Suh, M., Kolster, R., Sarkar, R., McCandliss, B., Ghajar, J., 2006. Cognitive and neurobiological research consortium. Deficits in predictive smooth pursuit after mild traumatic brain injury. Neurosci. Lett. 401, 108113.

 L44- see already included multiple references. Not sure how to adjust when widely supported. 

L70- omitted “vegetative state”

L100- did not shave head as all rats were raised the same and kept in same conditions. Had hair of similar length/thickness, and would have resulted in equal error throughout all groups in a all tests. Also, blast victims in real life generally have hair and is an important component to include. 

Decided that blast intensity needed to be greater than 3.0 based on pre testing trials using animal like models and high speed cameras. Anything lighter than 3.0 would not have been strong enough to make a detectible impact. 

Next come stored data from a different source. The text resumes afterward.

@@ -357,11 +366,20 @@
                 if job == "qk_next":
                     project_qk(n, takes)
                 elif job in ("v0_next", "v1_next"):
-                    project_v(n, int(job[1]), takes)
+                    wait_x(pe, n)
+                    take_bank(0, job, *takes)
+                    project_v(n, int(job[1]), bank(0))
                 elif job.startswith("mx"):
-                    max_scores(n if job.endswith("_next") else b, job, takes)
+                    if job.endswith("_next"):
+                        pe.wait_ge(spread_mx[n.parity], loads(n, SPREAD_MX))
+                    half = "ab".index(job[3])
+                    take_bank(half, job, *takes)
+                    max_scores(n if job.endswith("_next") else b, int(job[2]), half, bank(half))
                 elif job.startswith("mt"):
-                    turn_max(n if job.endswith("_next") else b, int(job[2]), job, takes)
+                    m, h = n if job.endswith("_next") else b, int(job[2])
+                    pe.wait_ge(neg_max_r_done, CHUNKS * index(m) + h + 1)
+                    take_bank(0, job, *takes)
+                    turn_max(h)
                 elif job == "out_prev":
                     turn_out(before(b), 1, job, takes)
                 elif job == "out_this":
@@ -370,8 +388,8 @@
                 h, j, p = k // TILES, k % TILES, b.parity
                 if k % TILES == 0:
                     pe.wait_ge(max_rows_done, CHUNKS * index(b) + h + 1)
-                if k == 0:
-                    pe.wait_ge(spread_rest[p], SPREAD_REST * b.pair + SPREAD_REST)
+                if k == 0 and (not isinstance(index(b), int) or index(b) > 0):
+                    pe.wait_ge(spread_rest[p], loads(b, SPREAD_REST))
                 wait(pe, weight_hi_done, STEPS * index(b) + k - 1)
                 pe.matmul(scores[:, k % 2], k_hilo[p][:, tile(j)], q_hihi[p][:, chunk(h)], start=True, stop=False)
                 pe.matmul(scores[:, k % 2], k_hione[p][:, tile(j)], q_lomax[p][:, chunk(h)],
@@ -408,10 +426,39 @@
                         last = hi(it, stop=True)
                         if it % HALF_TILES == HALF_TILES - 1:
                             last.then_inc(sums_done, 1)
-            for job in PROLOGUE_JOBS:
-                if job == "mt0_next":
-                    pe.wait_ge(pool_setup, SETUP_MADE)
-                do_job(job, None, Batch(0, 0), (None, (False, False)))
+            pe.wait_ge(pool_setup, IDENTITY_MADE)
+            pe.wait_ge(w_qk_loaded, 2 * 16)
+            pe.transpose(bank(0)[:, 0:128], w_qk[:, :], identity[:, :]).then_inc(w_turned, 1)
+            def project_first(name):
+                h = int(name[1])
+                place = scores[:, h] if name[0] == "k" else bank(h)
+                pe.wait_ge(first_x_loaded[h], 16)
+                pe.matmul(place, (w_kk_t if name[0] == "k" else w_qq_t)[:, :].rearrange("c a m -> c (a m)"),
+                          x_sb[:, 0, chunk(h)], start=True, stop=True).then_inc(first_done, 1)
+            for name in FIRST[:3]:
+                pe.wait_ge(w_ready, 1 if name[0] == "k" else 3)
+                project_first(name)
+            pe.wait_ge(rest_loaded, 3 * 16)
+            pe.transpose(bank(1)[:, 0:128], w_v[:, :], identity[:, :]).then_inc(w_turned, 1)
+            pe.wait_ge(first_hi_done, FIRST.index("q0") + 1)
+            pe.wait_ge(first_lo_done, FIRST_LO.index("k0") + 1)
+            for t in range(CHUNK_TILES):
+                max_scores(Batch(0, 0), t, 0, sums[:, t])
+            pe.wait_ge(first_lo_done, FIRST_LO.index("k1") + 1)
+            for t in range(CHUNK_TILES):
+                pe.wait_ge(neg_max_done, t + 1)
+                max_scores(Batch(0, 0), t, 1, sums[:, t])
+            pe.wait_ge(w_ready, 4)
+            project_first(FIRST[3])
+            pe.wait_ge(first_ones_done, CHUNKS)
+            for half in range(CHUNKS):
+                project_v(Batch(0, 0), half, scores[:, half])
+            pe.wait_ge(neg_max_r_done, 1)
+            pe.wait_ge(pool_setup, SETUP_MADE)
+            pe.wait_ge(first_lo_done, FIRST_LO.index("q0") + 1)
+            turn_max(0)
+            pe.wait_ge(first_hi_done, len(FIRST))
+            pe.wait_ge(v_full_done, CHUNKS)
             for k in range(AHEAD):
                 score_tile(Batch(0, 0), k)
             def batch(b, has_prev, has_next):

L138 It’s well known that mild and moderate TBIs do not always resolve within 7 days and certainly moderate TBIs typically take 7 days or longer. We felt that 10 days was necessary to obtain more behavioral data, which indeed was significant as 4 out of 6 of our injured groups (3.4 and 4.2 bar Rotarod and 4.2 and 5.0 bar Morris Water Maze) actually regressed further from day 7 to day 10 when tested. This data proved significant. 

Figure 2 and 3- Both figures show that the blasts created deficits in motor skills ability and memory when compared to the sham. They are all significantly different, although these results do not appear to be directly correlated to the blast intensities. 

Figure 5 and 6- I do not understand the critique here and what the reviewer is asking for. 


Author Response File: Author Response.docx

Reviewer 2 Report

Overall I found this to be a very well written article although I would suggest a little more clarity when describing a TBI. Although I personally do not like animal experiments I appreciate the need and I feel that this article may possible allow better studies to be carried out on animals which may in turn lead to better treatment for all head trauma patients.

Comments for author File: Comments.pdf

Author Response

We would like to thank the reviewer for their good insight, their appreciation and respect for animals (which we 100% share and only conduct animal research when we feel it is absolutely necessary to show a greater good for relevant clinical applications), and their positive review. 

Thank you very much, 


-Sean Berman 

Round 2

Reviewer 1 Report

The authors presented an simple, reproducible animal model for pressure induced TBI.  Although more technical effort for understanding the mechanism of injury using this method should be clafified in the future, this pressure induced TBI animal model wouldl give some insight about pressure induced TBI and worth publication.